Synthesizable Memory Arrays Based on Logic Gates for Subthreshold Operation in IoT

• Published in: IEEE transactions on circuits and systems. I, Regular papers Vol. 66; no. 3; pp. 941 - 954
• Main Authors: Xin Fan, Stuijt, Jan, Bo Liu, Gemmeke, Tobias
• Format: Journal Article
• Language: English
• Published: New York IEEE 01.03.2019; The Institute of Electrical and Electronics Engineers, Inc. (IEEE)

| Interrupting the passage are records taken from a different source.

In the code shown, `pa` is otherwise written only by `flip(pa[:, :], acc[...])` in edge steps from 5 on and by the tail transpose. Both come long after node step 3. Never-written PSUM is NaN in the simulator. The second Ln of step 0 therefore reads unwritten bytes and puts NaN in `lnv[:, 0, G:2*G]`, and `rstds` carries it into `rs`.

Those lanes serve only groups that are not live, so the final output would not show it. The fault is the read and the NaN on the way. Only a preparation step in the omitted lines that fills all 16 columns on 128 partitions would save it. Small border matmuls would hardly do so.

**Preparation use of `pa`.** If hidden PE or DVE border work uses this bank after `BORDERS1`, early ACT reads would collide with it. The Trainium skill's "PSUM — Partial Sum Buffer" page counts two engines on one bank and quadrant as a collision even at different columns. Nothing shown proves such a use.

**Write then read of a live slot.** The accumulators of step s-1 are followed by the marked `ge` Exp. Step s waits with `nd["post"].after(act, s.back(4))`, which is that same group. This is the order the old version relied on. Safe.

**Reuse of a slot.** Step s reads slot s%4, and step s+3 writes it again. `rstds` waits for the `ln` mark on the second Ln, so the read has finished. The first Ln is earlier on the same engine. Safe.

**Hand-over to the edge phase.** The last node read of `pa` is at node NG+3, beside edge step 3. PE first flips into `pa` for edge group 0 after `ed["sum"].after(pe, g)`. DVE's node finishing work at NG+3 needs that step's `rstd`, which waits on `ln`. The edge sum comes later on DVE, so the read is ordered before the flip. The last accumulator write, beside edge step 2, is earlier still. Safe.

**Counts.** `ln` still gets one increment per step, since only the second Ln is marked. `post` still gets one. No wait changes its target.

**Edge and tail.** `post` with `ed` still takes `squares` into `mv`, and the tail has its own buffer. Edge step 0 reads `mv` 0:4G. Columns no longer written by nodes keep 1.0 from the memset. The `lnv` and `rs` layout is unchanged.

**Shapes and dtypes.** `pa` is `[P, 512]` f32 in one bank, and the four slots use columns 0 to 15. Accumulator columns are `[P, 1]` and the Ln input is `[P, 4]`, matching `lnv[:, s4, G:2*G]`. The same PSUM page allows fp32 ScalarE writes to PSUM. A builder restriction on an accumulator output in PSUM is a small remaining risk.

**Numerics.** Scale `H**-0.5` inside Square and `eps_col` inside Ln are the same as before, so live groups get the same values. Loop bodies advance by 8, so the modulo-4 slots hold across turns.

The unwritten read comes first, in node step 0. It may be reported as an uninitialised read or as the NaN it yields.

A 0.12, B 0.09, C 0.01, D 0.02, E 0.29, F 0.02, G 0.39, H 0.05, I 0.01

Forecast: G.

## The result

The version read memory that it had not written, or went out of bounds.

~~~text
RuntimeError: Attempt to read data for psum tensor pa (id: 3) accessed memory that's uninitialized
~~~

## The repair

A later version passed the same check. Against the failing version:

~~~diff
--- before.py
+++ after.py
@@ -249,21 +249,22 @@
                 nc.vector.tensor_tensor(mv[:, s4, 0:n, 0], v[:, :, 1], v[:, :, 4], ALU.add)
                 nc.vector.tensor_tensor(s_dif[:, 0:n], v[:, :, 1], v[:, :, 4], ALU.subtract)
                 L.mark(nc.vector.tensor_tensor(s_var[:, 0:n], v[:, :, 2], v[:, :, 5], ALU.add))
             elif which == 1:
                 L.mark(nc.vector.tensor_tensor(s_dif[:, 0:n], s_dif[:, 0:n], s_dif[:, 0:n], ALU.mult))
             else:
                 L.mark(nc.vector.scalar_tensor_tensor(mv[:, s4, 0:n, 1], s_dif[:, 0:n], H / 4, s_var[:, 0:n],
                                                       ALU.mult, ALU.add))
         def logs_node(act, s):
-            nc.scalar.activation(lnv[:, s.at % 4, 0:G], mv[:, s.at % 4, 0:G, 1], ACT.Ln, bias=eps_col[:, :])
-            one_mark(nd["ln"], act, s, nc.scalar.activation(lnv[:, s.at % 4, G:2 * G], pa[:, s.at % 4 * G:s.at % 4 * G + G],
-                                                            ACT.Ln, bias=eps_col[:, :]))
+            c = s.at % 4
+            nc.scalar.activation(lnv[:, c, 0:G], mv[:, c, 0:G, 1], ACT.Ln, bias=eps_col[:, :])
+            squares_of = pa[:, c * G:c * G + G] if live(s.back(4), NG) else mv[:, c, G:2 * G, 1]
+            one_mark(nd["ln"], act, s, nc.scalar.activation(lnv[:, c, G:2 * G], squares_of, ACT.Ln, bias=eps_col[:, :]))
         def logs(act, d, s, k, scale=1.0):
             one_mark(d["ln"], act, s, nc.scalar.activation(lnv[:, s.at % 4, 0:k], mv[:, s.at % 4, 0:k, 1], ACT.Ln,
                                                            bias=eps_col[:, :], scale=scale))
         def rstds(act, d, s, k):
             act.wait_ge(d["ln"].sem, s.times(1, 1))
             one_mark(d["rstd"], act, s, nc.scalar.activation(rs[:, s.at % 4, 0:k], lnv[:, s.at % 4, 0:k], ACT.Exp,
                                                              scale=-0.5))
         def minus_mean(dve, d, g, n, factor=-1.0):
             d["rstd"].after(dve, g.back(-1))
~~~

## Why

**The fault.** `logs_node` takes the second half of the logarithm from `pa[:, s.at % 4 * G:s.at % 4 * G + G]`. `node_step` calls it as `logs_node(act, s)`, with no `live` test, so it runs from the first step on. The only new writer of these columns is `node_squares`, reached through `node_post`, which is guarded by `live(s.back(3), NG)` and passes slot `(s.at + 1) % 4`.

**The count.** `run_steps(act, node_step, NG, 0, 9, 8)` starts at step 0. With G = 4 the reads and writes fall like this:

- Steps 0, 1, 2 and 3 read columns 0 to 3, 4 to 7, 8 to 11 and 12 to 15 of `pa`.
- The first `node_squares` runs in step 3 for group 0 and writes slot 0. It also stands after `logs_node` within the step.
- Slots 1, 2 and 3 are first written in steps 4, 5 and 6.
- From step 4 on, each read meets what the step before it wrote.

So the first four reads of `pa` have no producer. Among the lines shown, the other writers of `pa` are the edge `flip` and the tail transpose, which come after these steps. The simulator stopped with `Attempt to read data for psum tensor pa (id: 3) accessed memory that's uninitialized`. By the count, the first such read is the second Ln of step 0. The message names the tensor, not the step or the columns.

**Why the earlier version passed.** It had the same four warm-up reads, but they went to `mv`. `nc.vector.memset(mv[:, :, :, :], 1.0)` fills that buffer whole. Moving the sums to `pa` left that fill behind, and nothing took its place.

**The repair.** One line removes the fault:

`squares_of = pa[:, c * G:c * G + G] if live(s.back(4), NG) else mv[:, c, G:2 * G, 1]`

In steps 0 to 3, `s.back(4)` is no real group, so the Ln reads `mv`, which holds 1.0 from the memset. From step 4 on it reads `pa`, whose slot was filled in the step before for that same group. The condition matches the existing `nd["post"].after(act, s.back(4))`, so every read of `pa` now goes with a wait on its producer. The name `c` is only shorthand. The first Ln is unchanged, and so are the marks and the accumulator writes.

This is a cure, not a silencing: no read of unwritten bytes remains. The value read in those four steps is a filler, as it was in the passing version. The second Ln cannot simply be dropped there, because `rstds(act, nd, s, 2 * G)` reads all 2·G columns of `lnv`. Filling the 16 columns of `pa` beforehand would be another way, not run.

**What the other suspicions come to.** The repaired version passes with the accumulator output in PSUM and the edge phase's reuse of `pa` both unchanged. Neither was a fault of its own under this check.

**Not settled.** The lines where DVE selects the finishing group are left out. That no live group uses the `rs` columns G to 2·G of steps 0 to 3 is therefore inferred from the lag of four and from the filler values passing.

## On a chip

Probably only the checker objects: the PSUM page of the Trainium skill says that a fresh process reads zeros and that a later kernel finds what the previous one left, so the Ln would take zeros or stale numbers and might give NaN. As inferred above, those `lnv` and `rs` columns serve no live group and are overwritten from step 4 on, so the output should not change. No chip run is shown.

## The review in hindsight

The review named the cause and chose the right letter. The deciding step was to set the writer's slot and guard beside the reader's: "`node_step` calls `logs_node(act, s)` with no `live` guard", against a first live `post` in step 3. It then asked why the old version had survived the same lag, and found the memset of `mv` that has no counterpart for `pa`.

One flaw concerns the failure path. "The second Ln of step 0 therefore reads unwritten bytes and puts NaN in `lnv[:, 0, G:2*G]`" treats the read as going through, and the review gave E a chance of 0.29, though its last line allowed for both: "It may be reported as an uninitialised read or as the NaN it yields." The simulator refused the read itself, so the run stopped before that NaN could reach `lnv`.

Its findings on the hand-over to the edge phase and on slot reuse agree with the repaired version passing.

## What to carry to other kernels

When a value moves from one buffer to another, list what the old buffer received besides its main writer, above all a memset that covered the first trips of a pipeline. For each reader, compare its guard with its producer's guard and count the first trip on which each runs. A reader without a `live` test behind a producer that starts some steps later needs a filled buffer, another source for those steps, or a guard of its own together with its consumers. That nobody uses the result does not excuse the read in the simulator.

• Subjects: Clocks; Design standards; Electric potential; IoT; Latches; Leakage; Logic arrays; Logic circuits; Logic gates; memories; Multiplexing; Random access memory; Standard cells; State of the art; Static random access memory; subthreshold; Synthesis; Voltage measurement
• ISSN: 1549-8328; 1558-0806
• DOI: 10.1109/TCSI.2018.2873026

This paper identifies novel directions of standard-cell-based synthesizable memory design. A compact 18T-bitcell of OR-AND-Invert (OAI) and AND-OR-Invert (AOI) logic gates is presented with bit-selective write and multiplexed read accesses. It reduces the bitcell area by 11%-40% compared to the state-of-the-art clock-gating-based D-latch schemes while avoiding custom-cell design. The improved storage density comes from the tight integration on two levels-coupling the read multiplexing within each bitcell and taking advantage of structured datapath placement in bitcell arrays by using commercial CAD tools. As measured on a 40 nm SRAM of 90 kb, the OAI/AOI-gatebased synthesizable memory features 0.4 V minimum access voltage, 30 fJ minimum read energy per bit, and a leakage power of 1.4 pW per bit at 0.3 V data retention voltage. It is ideally suited for IoT-node design operating in sub-Vt for joint dynamic energy and leakage power reduction. Further, it enables fast turnaround times by IP reuse over technology nodes with minimal (re)design effort.